26 January 2011
Paul Clarke from eFinancialCareers
Spending on risk management technology continues to be a priority for investment banks going into 2011. But, with salaries for IT professionals in this area already on the increase, firms are looking outside of the financial sector for expertise.
Yet more IT dollars will be gobbled up by risk management projects within investment banks this year, as they look to align their risk management with business strategy and investment operations. The upside from a recruitment perspective is that techies with risk management experience remain hot property.
"One of our clients is already looking to hire over 20 people purely for a risk management project this year," says Paul Elworthy, managing director of Hudson IT. "Its importance has been elevated over the last couple of years and there's no sign of that stopping. Demand for candidates still outstrips supply and people who possess the right experience and skills are being well-remunerated."
Indeed, as we've alluded to previously, salaries have been increasing for risk techies, with candidates often courted multiple job offers at any one time. Salaries were hovering around £110k for top development staff, and £140-150k for project and programme managers.
With demand still so high, salaries are in danger of crossing the boundaries of what banks are willing to pay.
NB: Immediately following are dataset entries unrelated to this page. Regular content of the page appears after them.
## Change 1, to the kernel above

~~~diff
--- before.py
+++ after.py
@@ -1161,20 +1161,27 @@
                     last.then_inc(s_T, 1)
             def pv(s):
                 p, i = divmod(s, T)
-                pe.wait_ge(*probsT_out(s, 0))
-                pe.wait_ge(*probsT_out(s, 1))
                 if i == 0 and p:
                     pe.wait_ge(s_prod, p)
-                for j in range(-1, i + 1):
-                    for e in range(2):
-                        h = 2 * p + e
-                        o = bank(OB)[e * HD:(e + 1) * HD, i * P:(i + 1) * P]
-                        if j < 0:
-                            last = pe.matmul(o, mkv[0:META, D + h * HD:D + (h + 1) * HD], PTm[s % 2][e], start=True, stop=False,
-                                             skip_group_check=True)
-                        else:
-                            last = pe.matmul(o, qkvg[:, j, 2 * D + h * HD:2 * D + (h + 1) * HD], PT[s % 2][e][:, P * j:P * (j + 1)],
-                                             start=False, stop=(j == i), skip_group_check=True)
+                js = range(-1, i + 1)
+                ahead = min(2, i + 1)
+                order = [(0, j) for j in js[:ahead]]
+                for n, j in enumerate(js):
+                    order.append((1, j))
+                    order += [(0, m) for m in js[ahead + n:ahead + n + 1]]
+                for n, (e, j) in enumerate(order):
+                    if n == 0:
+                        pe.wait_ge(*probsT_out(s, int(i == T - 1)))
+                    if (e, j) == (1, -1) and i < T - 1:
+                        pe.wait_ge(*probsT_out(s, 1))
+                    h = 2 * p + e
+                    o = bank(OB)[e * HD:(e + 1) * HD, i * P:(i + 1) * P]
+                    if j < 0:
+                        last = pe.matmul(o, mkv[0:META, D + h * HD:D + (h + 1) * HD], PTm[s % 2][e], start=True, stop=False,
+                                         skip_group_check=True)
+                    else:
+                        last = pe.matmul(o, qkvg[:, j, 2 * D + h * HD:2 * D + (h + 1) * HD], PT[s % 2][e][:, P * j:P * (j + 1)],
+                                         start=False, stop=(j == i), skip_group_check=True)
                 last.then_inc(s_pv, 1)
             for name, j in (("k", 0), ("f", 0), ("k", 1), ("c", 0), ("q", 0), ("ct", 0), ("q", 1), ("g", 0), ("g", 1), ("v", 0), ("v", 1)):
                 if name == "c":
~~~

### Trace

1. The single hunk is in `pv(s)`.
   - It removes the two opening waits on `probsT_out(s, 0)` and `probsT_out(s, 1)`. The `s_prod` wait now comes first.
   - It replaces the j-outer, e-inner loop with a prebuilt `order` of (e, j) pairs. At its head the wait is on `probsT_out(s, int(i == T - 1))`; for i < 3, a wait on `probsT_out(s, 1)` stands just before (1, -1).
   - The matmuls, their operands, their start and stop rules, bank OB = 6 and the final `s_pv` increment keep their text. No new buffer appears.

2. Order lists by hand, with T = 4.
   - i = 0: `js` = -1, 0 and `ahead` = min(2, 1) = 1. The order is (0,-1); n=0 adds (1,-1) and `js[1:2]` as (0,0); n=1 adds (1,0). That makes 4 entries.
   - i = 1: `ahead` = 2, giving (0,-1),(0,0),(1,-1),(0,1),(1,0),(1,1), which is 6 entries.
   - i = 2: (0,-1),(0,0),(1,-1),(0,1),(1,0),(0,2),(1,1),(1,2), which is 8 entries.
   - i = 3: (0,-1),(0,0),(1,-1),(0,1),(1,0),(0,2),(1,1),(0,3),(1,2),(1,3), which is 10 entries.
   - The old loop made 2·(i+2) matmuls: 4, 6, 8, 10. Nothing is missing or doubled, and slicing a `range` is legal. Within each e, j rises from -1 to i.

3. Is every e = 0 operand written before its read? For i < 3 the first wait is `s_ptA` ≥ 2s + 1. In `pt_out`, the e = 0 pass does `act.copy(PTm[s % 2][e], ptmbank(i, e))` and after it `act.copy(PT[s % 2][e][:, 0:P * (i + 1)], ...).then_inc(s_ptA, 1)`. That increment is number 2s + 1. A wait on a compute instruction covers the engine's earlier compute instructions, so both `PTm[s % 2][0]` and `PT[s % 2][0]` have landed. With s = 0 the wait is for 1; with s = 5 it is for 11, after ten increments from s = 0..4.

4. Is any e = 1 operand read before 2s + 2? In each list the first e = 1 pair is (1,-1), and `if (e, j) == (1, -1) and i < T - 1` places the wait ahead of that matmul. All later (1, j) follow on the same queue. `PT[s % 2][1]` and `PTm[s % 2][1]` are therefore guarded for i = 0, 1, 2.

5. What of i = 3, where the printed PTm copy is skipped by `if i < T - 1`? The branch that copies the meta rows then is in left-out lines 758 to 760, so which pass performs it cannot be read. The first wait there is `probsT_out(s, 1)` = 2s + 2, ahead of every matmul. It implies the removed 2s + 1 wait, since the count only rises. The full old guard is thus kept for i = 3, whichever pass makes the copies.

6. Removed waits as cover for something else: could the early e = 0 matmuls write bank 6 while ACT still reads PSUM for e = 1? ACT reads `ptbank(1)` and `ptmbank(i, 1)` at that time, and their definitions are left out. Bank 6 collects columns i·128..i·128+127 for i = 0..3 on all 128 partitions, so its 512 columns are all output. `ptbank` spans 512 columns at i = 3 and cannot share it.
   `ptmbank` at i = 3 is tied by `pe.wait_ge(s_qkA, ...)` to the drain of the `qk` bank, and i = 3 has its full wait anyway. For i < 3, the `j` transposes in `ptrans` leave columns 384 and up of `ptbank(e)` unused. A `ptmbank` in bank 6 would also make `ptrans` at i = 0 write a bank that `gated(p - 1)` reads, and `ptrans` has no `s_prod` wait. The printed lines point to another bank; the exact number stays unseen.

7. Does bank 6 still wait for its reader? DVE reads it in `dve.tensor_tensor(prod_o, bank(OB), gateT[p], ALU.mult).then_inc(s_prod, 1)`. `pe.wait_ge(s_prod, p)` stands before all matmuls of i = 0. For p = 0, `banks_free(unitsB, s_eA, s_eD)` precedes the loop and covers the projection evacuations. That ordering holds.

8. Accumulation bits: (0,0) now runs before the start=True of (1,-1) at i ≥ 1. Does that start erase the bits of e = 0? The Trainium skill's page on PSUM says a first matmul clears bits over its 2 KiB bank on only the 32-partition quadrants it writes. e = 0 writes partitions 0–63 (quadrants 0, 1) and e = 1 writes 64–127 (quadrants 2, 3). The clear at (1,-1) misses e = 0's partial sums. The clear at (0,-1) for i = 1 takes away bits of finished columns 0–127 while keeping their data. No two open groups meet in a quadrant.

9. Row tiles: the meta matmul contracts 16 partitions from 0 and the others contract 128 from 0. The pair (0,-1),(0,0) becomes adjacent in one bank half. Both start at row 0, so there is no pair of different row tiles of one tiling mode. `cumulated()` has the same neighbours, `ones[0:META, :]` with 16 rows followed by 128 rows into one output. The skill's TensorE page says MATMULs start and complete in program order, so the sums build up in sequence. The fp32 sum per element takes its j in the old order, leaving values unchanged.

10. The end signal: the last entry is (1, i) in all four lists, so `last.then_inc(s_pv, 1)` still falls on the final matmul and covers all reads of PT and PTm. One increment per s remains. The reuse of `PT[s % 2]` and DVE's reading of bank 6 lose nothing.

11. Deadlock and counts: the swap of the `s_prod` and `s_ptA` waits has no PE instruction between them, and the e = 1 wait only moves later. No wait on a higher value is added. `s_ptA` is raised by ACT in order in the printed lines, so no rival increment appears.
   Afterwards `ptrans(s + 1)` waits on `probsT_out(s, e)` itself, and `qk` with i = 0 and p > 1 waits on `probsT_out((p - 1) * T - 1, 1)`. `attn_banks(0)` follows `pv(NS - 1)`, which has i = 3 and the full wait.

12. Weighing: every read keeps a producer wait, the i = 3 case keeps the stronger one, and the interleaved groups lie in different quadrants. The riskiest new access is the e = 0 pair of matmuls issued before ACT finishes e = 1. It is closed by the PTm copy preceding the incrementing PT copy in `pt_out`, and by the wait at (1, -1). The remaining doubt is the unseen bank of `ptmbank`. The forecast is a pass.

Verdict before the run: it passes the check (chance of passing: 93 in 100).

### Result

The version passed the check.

It's still very much a "candidate-driven market" says Paul Bennie, director of IT in finance headhunters Bennie MacLean, but banks are broadening their horizons when it comes to the types of people they're taking on.
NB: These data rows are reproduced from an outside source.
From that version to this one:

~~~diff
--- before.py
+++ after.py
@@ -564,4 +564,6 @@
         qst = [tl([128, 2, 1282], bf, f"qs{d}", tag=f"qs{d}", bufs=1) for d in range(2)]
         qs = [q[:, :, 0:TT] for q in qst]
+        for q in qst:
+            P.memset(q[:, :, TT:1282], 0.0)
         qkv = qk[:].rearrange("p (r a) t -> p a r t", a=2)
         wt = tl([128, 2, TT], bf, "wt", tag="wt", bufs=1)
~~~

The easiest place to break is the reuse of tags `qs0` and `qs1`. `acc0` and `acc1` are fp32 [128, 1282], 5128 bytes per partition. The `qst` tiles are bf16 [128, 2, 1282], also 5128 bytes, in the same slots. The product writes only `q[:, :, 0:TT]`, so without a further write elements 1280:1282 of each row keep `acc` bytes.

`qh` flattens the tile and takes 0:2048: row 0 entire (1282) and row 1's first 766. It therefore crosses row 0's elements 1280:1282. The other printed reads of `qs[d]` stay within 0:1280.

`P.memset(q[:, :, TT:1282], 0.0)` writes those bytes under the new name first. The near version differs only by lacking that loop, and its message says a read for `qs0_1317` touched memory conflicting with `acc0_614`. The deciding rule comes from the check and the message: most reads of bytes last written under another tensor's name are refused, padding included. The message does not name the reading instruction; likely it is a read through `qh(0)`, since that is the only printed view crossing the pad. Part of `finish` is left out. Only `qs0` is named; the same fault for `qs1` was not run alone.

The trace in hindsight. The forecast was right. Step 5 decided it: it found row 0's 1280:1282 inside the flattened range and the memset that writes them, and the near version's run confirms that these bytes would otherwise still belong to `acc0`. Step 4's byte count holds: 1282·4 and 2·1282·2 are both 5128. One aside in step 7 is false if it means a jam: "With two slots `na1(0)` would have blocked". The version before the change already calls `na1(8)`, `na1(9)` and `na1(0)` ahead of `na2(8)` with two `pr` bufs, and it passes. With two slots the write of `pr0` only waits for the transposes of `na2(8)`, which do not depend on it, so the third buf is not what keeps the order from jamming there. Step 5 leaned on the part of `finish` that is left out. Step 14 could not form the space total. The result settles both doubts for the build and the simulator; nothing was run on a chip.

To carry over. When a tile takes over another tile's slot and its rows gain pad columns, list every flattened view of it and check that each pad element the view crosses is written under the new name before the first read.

"Investment banks are still eagerly recruiting people for risk management technology programmes, but are increasingly looking outside of the financial sector for expertise," he says. "They're looking to the telecoms industry, software houses as well as towards quantitative mathematical brains – anywhere where skills have been applied to build complex real-time solutions."
This has the obvious advantage of expanding the talent pool available to the banks, but as these people typically come from less well-remunerated sectors, it also keeps a lid on the escalating salaries.